With computation we are also combining multiple values into a single one, but that single value is the end product. For example, we may want to estimate the average number of COVID deaths per day before and after the vaccine became available. We would take the average of all the daily deaths before and after say May 2021, and that would give us our answer. We may also want to calculate a measure of spread (like the standard deviation), but we wouldn't use the averages to do that, we would go back to the original data.
This problem set will focus on the practial aspects of aggregation and computation. it will be up to you to determine which is the relevant label in each case.
# Setup
Like before we need to load the pandas library and read in our data. You may also need to do some variable type manipulation as well.
```{python readin}
import pandas as pd #load pandas and call it pd
#set options so large numbers are not converted to scientific notation
pd.set_option('display.float_format', lambda x: '%.2f' % x)
#create data frame from csv
sales = pd.read_csv('data/raw_sales.csv')
#some data manipulation
sales['postcode'] = sales['postcode'].astype(str)
sales['postcode'] = '0' + sales['postcode']
sales['datesold'] = pd.to_datetime(sales['datesold'], format="%Y-%m-%d %H:%M:%S")
# Question 1
sales['Month'] = sales.datesold.dt.to_period('M')
```
# Basic Calculations
Most of the basic summary statistics for quantitative data can be done using by column using reasonably named methods. You an also use these summary statistic methods on the entire DataFrame and pandas will calculate the statistic for any of the columns it makes sense for.
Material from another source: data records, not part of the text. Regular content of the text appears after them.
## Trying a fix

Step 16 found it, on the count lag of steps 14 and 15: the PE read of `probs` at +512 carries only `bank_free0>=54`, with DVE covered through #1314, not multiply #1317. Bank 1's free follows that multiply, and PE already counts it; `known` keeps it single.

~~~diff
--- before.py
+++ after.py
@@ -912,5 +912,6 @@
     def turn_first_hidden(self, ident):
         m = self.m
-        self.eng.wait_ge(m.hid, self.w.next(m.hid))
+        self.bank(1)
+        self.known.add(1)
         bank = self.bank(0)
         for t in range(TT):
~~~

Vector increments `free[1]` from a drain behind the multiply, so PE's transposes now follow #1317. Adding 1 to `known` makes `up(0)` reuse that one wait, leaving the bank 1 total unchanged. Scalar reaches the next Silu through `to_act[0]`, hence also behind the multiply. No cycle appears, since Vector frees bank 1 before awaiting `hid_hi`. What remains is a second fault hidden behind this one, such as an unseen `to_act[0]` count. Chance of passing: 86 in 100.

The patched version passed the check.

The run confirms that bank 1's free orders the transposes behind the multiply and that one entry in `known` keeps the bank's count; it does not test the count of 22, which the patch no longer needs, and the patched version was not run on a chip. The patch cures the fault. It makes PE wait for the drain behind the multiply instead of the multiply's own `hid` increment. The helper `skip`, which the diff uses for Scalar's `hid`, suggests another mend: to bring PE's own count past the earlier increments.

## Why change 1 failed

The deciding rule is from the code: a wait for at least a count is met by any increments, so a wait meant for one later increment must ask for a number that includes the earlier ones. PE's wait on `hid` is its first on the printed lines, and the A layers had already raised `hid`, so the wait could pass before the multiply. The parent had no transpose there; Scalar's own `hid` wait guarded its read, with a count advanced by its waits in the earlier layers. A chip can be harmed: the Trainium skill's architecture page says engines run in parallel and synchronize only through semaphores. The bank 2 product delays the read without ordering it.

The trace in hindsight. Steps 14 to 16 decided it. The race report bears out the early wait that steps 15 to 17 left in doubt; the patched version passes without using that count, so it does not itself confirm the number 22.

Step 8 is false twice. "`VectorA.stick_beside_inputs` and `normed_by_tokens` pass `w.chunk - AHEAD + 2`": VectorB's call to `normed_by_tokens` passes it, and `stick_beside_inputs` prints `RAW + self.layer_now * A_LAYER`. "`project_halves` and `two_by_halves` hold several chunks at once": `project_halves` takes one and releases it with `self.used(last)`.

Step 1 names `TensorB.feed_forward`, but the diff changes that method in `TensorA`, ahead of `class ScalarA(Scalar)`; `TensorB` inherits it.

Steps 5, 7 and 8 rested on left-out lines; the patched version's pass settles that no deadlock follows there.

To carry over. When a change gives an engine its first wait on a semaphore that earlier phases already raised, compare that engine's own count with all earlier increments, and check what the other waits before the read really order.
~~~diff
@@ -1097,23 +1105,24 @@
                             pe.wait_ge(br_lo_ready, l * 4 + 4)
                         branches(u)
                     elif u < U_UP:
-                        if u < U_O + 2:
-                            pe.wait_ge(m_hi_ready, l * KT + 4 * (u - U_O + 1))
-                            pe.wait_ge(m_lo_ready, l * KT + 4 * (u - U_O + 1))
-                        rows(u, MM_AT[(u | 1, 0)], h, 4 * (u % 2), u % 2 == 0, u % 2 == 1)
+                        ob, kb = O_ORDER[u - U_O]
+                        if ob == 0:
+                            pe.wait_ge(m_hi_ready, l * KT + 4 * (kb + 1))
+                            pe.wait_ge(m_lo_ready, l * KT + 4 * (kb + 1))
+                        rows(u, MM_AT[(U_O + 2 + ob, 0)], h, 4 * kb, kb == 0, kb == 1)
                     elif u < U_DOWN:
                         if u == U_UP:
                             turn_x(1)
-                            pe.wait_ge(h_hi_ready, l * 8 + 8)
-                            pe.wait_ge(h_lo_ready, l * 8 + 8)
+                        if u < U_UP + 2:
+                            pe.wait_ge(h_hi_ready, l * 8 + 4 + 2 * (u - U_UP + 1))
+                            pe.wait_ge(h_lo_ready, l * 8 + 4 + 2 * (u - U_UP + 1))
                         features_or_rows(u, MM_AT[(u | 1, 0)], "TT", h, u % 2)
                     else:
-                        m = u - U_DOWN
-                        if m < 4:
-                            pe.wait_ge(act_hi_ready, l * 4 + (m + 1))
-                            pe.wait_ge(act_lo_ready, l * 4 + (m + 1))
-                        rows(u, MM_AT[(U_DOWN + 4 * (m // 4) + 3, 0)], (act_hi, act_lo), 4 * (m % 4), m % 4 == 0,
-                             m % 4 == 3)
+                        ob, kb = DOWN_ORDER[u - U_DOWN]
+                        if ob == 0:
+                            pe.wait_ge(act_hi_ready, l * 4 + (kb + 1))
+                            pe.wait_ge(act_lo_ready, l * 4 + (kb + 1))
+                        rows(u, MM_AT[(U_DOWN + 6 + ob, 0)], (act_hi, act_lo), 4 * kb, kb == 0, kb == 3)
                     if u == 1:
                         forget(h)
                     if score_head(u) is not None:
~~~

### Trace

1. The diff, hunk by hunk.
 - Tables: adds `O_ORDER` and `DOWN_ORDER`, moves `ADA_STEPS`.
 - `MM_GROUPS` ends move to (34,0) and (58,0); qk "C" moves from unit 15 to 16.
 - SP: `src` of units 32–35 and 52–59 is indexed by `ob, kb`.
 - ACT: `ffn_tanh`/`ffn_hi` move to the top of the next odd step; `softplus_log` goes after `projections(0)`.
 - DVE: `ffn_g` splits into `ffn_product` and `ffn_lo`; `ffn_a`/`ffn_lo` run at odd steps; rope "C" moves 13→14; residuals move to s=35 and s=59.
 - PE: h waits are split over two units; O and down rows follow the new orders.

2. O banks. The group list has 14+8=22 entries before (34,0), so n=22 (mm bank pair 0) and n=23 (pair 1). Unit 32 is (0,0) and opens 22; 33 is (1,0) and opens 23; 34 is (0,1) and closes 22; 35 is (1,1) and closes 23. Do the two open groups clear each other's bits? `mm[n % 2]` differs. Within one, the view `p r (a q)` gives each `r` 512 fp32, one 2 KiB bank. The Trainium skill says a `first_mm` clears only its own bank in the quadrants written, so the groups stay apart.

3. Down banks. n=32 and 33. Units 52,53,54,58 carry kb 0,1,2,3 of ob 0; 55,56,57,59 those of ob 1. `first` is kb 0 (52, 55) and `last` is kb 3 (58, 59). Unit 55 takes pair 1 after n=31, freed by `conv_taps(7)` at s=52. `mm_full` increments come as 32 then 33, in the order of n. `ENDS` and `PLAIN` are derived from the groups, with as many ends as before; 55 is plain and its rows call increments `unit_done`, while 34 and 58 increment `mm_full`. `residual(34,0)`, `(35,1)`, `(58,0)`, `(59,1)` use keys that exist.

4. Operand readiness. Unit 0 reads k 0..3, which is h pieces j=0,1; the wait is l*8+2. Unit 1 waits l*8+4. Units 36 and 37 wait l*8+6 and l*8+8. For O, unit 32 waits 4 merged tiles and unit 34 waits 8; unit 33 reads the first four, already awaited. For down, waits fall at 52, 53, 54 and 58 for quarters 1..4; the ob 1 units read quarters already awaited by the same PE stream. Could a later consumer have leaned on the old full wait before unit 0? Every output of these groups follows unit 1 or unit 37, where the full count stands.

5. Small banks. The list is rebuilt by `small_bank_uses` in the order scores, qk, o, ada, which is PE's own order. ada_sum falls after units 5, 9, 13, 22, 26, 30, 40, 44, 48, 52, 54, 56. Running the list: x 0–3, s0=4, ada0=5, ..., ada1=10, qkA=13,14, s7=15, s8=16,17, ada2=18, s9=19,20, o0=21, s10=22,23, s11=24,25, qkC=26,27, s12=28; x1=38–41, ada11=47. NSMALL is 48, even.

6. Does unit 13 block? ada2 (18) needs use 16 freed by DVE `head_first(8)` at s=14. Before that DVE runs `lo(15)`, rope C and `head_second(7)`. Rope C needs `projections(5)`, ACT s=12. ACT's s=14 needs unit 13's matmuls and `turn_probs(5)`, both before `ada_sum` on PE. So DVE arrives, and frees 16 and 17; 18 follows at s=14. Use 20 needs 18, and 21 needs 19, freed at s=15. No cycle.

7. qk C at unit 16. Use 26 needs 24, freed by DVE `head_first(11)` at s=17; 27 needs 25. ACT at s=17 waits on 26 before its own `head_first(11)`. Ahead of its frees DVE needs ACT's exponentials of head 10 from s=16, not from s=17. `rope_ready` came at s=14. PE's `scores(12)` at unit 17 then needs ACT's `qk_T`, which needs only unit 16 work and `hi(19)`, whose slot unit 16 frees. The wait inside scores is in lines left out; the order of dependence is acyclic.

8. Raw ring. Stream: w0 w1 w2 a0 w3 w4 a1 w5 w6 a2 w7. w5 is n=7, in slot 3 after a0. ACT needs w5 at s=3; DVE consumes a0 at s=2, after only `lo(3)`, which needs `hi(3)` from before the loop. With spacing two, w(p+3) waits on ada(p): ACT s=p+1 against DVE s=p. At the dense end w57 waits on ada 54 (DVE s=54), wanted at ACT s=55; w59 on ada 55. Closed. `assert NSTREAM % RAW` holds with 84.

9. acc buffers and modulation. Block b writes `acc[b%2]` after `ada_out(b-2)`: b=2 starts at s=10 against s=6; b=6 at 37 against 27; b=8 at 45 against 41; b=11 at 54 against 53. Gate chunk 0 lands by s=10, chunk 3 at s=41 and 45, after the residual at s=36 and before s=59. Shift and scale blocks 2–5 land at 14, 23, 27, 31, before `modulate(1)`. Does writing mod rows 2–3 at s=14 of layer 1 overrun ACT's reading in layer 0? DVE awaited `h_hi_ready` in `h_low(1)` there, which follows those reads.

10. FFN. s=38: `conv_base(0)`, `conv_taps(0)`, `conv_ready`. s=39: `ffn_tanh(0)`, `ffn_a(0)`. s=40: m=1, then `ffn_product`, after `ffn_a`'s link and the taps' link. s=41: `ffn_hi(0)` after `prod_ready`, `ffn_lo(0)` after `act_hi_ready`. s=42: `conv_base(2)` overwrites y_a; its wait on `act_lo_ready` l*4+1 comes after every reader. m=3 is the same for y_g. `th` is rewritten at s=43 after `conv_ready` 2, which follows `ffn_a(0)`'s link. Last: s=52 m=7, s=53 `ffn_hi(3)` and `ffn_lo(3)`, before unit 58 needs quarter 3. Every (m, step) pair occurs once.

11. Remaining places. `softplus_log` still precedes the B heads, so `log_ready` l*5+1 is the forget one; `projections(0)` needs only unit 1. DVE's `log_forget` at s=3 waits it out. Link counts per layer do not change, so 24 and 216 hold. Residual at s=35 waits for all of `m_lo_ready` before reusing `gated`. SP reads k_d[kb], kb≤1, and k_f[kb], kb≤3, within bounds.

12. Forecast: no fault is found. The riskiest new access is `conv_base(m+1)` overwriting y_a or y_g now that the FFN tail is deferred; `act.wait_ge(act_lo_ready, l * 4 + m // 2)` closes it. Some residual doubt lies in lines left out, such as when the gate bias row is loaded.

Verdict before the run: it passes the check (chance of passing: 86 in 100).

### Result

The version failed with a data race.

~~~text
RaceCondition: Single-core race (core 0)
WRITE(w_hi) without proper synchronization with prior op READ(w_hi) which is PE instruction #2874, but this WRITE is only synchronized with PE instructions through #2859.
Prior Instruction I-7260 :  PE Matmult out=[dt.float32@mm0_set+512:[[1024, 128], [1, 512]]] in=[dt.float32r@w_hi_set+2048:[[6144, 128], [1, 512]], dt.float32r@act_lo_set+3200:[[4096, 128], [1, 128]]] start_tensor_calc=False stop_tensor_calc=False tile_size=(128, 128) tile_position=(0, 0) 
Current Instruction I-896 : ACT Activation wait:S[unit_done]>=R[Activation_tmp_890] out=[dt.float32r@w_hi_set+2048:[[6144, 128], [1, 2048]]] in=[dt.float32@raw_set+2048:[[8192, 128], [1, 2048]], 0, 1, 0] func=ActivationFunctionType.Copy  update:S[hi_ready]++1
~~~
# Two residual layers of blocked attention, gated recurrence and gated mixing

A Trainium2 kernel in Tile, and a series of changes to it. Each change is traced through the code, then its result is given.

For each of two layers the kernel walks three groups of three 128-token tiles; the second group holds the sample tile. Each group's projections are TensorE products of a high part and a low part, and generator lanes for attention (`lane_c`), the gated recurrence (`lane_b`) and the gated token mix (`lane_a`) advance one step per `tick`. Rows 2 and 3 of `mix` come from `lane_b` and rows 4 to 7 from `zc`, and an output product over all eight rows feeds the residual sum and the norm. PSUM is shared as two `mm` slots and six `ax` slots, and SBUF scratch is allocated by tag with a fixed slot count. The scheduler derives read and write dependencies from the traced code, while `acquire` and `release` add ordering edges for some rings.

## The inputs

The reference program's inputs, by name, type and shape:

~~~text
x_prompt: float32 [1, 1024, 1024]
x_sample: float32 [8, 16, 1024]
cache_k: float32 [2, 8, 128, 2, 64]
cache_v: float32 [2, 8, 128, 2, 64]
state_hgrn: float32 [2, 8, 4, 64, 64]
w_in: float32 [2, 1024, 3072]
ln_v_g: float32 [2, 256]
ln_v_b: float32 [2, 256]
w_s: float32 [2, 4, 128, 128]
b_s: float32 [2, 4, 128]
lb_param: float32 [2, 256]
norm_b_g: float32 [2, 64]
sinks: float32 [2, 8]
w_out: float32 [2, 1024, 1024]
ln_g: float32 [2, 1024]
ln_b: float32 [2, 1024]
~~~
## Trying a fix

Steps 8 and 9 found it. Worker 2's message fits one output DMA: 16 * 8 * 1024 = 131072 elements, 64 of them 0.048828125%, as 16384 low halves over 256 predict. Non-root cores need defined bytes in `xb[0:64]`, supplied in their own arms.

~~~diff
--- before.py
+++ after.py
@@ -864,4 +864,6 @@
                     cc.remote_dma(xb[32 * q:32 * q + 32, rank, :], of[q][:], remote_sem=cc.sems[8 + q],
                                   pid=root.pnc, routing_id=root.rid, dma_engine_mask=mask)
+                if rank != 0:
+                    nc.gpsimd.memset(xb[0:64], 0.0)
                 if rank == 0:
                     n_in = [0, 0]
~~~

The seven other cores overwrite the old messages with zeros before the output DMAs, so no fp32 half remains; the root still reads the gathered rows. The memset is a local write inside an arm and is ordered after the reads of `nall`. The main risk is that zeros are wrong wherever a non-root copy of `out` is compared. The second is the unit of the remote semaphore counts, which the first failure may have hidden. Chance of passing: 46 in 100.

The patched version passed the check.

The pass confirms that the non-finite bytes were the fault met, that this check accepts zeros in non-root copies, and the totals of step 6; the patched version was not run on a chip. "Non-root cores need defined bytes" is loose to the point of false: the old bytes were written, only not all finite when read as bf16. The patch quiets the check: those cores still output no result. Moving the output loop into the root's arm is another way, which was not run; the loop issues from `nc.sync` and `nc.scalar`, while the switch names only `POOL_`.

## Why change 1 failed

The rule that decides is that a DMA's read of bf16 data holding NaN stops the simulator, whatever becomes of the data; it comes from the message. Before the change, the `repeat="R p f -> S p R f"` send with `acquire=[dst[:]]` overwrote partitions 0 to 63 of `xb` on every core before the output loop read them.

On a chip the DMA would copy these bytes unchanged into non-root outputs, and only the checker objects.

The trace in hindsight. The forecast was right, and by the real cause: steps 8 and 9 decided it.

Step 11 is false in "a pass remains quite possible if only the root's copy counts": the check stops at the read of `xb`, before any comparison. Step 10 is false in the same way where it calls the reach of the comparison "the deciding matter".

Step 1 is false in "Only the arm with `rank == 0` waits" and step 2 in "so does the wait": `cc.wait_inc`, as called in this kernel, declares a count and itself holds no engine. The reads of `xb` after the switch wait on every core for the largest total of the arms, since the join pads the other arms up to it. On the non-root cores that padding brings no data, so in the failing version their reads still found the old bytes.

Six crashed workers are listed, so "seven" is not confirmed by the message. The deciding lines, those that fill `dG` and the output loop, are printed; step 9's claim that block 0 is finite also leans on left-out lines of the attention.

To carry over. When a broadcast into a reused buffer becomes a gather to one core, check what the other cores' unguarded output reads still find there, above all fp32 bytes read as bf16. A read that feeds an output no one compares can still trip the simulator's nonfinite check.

If you have qualitative or categorical data though, the most useful statistic is the the frequency (or count). You can access via the `value_counts()` method.
```{python summarystats}
round(sales.price.mean(), 2)
sales.min()
sales.bedrooms.value_counts()
```
# Calculations by Group
More often, you will want to do calculations by group. For example, I might want to find the average home price for each zip code so I could focus in on areas are more likely to have houses in my price range.
```{python groupby}
sales.groupby('postcode').price.mean()
```
# Rolling Calculations
With very noisy data, displaying a raw times series may obscure trends we are trying to show. In this case we may want to calculate a rolling (or moving) statistic. This is a statistic that takes is values from a window or subset of data in a dataset, generally a time series.

```{python rolling}
# Question 7
price_ts = sales.loc[sales.postcode=='02615'].groupby(['Month'], as_index=False).price.mean()
price_ts['RollingAvg'] = price_ts.price.rolling(12).mean()
price_ts
price_ts.dropna(inplace=True)
price_ts
```
# Questions
1. What is the output of the code below the "Question 1" comment? What is its data type?
2. Calculate frequencies for a categorical or boolean variable. Is this easily comparable across datasets? Is there anything you could do to make it more comparable.
3. Find and use two measures of central tendency and two measures of spread (not referenced in this problem set) on all the columns of your data that you can calculate them for.
4. What does the `describe` method do? What does each of the numbers represent?
5. Calculate a measure of central tendency and one measure of spread for one of your variables. Use least two grouping variables.
6. Why would your data in particular benefit from a moving average to show trends?
7. What does the code below the comment "Question 7" do. How does the `as_index` argument change the output?
8. Why were there NAs in my data after I calculated a moving average? Is there anything I could do to prevent that from happening?
9. What does the argument `inplace=True` do? Is it generally a good practice to use it? Why or why not?